• Your instructions
Among the entries below, one line contains "0.984 to 0.993 |" and another contains "162.1 us (74%) |". Transcribe those two lines and every line between them, exactly.

Top of Exercise material

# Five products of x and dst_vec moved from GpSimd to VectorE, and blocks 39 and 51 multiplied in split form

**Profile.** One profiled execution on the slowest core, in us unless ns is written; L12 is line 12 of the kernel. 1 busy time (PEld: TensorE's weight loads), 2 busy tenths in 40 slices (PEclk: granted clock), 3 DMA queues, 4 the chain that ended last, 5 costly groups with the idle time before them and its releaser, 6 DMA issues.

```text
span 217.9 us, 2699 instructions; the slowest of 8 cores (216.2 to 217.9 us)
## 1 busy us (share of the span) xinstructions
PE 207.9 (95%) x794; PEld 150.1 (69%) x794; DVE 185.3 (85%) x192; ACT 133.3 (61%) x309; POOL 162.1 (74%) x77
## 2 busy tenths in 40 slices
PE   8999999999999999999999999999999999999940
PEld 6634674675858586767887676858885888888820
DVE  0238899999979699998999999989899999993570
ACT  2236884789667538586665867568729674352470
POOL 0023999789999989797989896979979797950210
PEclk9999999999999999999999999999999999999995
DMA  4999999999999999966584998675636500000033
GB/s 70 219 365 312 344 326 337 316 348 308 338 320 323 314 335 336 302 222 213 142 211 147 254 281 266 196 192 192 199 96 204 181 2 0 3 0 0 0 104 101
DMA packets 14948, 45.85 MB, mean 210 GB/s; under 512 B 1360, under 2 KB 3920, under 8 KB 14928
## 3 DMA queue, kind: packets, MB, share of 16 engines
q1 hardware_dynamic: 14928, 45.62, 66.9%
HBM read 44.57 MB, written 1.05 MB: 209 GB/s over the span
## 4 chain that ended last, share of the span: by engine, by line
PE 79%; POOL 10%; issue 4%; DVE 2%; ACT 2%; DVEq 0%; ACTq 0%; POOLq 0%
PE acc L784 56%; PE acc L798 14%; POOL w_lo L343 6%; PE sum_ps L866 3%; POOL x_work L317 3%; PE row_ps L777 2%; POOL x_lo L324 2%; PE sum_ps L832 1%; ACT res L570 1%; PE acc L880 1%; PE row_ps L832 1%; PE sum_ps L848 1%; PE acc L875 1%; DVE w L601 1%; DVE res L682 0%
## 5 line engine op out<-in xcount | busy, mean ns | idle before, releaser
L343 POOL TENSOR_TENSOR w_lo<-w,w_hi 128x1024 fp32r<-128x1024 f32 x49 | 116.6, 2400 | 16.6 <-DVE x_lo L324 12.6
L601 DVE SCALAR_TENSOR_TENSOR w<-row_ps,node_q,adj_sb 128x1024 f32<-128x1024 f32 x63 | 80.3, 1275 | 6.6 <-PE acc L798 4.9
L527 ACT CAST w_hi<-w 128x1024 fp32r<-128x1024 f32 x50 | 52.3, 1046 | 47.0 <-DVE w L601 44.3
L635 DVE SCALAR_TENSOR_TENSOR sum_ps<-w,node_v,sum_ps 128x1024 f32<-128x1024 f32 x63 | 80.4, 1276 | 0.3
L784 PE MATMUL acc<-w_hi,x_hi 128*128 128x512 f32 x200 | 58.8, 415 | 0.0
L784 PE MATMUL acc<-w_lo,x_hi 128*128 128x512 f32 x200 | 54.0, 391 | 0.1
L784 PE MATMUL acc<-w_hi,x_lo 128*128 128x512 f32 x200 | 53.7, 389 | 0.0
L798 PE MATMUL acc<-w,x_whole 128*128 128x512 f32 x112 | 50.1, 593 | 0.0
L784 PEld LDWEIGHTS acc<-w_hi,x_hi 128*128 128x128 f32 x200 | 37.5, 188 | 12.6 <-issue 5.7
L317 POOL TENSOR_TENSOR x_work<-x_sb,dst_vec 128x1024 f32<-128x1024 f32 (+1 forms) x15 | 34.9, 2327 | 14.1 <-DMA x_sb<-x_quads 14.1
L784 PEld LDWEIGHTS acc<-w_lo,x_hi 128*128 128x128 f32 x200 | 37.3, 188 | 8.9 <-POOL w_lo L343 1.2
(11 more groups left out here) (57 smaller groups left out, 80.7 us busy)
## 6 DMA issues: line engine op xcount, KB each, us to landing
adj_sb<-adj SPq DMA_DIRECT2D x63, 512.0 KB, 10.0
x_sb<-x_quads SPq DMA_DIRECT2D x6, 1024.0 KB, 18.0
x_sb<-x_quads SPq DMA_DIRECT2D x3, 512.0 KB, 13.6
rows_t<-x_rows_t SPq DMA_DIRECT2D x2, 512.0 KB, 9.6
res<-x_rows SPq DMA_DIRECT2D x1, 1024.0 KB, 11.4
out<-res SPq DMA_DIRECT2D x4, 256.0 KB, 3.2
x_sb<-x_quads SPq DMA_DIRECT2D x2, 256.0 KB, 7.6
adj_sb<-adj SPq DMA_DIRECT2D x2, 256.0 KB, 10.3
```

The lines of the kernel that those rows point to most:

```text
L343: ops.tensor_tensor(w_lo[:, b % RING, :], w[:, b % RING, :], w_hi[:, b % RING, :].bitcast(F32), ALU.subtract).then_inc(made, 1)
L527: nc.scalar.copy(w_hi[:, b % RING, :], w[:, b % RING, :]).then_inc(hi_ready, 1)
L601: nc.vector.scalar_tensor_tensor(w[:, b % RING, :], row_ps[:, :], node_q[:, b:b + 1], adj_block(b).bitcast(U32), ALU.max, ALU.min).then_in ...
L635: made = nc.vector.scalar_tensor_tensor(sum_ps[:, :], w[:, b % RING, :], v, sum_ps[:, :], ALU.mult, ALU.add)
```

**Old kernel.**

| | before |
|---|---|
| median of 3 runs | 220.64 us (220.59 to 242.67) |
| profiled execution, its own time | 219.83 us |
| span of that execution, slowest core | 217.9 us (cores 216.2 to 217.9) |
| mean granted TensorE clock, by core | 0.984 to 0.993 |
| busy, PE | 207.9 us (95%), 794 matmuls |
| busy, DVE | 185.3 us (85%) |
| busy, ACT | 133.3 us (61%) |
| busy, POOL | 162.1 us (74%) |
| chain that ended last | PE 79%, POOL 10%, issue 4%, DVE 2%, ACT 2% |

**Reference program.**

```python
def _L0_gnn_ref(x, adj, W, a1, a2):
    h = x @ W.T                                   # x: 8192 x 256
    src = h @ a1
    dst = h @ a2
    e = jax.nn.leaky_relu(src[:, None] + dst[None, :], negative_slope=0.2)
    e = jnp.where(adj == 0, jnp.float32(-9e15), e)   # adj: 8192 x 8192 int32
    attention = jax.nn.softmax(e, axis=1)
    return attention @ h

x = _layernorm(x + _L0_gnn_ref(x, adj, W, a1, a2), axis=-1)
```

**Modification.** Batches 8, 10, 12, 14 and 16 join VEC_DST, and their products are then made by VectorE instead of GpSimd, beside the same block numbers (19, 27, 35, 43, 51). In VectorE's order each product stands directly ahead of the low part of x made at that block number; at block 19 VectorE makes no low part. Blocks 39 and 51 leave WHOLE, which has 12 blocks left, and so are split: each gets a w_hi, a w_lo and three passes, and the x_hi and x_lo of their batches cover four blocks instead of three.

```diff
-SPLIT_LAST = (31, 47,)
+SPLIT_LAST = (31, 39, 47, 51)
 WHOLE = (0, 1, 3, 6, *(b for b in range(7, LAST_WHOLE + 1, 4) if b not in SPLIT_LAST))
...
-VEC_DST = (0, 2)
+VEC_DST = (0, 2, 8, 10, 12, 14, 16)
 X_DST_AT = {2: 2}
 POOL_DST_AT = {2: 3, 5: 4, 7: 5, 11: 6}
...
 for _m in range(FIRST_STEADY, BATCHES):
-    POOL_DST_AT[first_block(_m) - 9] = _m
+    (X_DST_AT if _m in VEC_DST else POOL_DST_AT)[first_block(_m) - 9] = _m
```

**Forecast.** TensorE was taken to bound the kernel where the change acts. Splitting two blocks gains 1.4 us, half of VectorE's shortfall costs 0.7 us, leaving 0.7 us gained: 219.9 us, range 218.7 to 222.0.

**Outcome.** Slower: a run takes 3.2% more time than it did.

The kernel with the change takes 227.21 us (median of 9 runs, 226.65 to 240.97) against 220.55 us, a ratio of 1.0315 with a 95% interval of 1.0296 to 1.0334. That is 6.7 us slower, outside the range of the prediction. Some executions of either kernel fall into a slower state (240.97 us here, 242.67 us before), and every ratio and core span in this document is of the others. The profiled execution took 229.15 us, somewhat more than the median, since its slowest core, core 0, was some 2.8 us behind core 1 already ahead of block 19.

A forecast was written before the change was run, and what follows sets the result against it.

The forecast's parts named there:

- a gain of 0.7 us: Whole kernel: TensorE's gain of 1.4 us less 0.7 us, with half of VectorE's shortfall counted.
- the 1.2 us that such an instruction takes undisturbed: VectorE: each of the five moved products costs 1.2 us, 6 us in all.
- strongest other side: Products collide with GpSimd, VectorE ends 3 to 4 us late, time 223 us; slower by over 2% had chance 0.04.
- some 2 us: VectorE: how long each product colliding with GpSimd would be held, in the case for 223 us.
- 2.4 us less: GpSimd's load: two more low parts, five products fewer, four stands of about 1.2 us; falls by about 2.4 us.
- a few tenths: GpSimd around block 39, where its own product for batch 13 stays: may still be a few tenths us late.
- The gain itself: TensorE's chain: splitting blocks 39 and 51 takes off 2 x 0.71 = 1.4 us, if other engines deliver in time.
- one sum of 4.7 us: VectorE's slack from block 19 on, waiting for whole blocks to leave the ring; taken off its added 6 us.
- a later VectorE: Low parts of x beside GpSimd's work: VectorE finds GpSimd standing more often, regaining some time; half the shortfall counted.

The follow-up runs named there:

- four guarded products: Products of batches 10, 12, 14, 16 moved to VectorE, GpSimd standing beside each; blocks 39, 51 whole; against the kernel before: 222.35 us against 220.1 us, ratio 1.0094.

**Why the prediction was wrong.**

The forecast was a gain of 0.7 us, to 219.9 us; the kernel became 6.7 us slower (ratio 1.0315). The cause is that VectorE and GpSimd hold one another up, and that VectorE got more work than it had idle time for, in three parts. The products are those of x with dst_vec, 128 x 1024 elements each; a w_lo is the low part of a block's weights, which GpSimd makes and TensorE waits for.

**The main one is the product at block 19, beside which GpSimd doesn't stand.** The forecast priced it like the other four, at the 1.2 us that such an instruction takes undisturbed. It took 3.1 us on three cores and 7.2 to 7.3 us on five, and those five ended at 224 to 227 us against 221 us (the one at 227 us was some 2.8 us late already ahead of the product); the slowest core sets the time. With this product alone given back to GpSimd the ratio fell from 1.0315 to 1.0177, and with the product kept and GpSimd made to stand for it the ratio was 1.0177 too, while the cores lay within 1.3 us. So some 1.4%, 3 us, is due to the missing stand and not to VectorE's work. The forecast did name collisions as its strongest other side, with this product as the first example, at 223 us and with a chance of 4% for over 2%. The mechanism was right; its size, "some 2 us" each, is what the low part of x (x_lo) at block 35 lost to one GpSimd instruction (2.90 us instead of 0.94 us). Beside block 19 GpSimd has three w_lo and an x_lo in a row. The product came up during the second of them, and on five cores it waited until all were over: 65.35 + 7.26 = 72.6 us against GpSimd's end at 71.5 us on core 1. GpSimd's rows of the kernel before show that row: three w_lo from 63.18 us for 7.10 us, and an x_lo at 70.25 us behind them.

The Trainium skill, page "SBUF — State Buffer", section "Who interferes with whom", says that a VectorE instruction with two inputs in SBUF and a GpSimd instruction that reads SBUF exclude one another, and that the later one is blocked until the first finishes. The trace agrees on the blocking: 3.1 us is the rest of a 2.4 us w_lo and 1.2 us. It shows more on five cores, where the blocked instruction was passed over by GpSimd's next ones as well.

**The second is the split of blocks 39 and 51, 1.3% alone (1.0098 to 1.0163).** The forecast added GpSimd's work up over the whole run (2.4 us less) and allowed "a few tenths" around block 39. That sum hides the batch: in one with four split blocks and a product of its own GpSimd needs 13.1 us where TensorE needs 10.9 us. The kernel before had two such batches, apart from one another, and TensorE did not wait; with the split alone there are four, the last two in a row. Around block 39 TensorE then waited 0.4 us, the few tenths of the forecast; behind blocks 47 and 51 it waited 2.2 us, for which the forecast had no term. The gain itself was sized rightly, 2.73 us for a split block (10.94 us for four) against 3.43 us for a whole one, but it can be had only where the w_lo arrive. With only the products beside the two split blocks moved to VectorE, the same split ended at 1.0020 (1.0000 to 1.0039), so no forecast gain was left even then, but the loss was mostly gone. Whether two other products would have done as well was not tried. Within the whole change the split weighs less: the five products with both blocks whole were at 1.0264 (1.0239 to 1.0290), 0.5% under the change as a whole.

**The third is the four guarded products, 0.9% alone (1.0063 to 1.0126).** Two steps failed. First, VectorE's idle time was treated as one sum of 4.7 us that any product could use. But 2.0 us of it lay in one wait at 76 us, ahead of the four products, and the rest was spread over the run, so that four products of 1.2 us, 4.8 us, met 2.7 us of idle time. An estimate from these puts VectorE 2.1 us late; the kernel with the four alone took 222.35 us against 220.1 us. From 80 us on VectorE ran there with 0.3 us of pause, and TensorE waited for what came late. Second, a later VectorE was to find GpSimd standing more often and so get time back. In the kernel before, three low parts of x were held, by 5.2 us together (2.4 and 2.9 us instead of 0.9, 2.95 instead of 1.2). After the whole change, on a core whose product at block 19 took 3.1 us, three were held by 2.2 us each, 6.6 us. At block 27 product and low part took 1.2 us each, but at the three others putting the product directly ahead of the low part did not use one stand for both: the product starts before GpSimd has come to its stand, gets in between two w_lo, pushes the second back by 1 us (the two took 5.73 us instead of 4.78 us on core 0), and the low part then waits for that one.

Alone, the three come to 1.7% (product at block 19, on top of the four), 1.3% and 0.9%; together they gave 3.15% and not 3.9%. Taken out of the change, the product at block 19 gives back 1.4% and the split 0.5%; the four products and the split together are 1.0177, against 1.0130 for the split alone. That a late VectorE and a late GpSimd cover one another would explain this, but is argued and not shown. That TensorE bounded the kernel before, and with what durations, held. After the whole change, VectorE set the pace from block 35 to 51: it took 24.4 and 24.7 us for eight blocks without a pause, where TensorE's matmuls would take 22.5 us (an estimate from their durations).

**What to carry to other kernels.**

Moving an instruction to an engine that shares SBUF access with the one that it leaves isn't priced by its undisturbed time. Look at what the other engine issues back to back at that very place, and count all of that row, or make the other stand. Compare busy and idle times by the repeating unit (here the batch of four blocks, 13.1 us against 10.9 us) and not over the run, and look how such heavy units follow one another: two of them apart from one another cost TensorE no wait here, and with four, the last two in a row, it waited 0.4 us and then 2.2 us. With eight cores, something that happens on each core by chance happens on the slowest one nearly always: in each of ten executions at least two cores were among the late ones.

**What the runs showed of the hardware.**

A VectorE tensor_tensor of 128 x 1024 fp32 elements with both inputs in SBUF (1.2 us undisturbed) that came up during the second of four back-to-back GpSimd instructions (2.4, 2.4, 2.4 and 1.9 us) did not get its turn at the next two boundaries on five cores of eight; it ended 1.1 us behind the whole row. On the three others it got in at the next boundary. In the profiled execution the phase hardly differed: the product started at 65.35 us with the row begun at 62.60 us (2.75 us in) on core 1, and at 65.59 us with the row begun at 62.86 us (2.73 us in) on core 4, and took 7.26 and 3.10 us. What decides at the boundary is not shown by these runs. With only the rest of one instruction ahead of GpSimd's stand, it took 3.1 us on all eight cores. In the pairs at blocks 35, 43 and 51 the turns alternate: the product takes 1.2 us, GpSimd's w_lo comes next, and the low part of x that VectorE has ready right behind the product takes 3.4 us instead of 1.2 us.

Bottom of Exercise material

• Answer space
| mean granted TensorE clock, by core | 0.984 to 0.993 |
| busy, PE | 207.9 us (95%), 794 matmuls |
| busy, DVE | 185.3 us (85%) |
| busy, ACT | 133.3 us (61%) |
| busy, POOL | 162.1 us (74%) |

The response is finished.